Directions
Pick every line out of the entries below that has the string "slice", and copy it.

[Source records]
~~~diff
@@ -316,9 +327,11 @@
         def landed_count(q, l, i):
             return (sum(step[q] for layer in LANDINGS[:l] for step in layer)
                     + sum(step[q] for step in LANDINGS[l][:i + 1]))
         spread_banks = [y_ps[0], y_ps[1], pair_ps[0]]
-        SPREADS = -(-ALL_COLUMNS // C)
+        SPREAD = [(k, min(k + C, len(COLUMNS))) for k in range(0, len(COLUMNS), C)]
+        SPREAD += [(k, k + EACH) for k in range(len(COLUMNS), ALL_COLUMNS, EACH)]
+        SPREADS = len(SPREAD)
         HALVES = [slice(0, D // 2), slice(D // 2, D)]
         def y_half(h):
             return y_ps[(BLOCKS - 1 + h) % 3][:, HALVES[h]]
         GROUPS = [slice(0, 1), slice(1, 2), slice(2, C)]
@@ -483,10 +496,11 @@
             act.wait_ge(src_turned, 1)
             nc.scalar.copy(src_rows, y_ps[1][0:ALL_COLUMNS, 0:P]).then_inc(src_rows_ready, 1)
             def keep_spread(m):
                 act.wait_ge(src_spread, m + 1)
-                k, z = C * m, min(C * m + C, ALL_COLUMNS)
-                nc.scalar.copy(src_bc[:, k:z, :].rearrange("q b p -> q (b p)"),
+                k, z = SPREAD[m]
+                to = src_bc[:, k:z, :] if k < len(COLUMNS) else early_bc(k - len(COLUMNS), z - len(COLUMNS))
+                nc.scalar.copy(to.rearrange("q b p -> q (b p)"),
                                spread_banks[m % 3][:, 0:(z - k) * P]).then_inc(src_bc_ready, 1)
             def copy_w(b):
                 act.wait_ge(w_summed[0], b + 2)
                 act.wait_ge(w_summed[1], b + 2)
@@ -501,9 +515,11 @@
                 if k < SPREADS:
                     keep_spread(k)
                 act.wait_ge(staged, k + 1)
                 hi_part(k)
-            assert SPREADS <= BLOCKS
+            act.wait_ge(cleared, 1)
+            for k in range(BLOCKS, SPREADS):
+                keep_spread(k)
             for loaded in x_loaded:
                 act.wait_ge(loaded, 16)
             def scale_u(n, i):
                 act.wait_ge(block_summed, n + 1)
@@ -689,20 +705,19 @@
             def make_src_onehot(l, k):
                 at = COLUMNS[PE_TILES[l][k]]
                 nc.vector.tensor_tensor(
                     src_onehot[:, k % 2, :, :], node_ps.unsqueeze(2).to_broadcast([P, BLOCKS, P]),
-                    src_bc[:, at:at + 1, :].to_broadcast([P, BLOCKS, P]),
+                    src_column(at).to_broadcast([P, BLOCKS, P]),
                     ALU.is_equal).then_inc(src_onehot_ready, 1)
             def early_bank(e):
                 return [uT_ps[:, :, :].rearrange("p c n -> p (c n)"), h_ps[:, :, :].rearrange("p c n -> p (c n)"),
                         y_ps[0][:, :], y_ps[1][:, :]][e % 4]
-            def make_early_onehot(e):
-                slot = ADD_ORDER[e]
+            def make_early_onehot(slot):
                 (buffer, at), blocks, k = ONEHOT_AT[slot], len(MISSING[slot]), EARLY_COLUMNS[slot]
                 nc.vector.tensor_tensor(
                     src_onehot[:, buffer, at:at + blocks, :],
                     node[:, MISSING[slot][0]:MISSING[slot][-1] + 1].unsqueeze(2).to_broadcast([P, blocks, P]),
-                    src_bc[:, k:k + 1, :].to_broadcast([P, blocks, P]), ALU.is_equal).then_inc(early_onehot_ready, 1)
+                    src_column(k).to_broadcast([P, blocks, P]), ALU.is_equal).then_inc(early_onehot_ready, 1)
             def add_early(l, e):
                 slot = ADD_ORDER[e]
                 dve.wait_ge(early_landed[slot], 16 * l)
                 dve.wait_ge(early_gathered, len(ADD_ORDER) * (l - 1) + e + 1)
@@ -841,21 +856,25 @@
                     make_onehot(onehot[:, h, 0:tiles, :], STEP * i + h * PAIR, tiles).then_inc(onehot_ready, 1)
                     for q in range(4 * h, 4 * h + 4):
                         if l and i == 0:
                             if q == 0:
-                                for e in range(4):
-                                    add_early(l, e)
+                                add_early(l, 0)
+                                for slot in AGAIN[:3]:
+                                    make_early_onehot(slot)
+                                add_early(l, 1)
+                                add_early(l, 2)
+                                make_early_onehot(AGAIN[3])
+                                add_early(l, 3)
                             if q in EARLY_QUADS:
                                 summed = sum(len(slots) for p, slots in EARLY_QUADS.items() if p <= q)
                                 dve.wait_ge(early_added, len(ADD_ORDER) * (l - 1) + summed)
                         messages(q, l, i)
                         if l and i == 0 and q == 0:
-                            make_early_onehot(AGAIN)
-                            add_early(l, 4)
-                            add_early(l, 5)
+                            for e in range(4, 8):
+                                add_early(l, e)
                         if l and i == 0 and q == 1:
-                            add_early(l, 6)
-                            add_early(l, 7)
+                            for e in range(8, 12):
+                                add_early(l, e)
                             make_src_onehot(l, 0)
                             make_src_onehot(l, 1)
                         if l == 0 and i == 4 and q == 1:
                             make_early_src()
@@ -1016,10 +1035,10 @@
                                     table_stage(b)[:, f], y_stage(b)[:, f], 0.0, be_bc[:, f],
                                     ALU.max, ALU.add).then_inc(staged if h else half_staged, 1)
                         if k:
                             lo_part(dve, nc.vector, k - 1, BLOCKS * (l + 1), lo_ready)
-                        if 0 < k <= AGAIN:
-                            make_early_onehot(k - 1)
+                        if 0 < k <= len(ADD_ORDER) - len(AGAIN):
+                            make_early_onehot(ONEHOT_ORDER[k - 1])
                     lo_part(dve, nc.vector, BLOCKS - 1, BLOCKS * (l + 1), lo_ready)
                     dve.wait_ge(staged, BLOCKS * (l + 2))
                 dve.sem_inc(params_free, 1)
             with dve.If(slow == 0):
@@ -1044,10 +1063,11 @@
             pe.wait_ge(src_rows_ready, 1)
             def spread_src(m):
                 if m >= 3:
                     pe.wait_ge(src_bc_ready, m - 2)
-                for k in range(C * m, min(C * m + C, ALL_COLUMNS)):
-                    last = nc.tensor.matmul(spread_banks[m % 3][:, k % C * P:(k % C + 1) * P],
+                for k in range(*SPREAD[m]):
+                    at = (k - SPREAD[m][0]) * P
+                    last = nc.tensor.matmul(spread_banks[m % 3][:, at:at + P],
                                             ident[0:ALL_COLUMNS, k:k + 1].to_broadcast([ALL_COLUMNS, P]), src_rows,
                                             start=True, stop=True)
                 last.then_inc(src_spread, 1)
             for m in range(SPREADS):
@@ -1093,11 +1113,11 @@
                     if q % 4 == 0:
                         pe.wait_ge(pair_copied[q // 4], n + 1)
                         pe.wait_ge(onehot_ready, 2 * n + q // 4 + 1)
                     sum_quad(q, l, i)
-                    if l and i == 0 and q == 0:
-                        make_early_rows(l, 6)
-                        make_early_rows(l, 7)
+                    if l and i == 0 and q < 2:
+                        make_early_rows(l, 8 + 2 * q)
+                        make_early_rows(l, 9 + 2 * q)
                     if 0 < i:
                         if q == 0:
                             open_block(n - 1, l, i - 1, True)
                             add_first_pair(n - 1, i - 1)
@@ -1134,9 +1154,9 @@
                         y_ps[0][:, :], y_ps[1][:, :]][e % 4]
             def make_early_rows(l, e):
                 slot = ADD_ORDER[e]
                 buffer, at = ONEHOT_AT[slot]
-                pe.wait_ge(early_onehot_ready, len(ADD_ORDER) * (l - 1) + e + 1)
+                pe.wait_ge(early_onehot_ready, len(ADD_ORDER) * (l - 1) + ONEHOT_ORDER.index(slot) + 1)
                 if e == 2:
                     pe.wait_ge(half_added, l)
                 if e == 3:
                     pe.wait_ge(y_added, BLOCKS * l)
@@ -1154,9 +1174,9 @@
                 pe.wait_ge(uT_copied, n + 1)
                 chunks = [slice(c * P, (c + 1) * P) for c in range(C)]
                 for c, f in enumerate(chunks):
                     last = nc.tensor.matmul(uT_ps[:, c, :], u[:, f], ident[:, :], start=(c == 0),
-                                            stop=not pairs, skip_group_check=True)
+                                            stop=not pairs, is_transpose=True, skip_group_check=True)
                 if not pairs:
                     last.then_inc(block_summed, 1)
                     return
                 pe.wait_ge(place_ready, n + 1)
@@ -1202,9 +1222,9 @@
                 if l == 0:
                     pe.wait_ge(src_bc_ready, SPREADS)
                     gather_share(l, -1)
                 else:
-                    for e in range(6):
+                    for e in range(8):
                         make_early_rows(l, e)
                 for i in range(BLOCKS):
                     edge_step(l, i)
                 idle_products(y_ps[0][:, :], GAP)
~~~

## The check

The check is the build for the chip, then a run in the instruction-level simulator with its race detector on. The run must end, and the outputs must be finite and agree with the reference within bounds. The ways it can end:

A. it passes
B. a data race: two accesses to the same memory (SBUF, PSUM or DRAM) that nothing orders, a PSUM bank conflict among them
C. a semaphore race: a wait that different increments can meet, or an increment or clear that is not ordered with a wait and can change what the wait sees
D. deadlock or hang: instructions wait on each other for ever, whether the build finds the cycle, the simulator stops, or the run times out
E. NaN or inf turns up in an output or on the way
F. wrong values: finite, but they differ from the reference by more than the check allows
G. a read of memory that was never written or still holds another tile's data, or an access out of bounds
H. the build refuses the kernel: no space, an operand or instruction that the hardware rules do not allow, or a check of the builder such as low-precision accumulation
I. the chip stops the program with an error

Solution to this problem
         HALVES = [slice(0, D // 2), slice(D // 2, D)]
         GROUPS = [slice(0, 1), slice(1, 2), slice(2, C)]
                 chunks = [slice(c * P, (c + 1) * P) for c in range(C)]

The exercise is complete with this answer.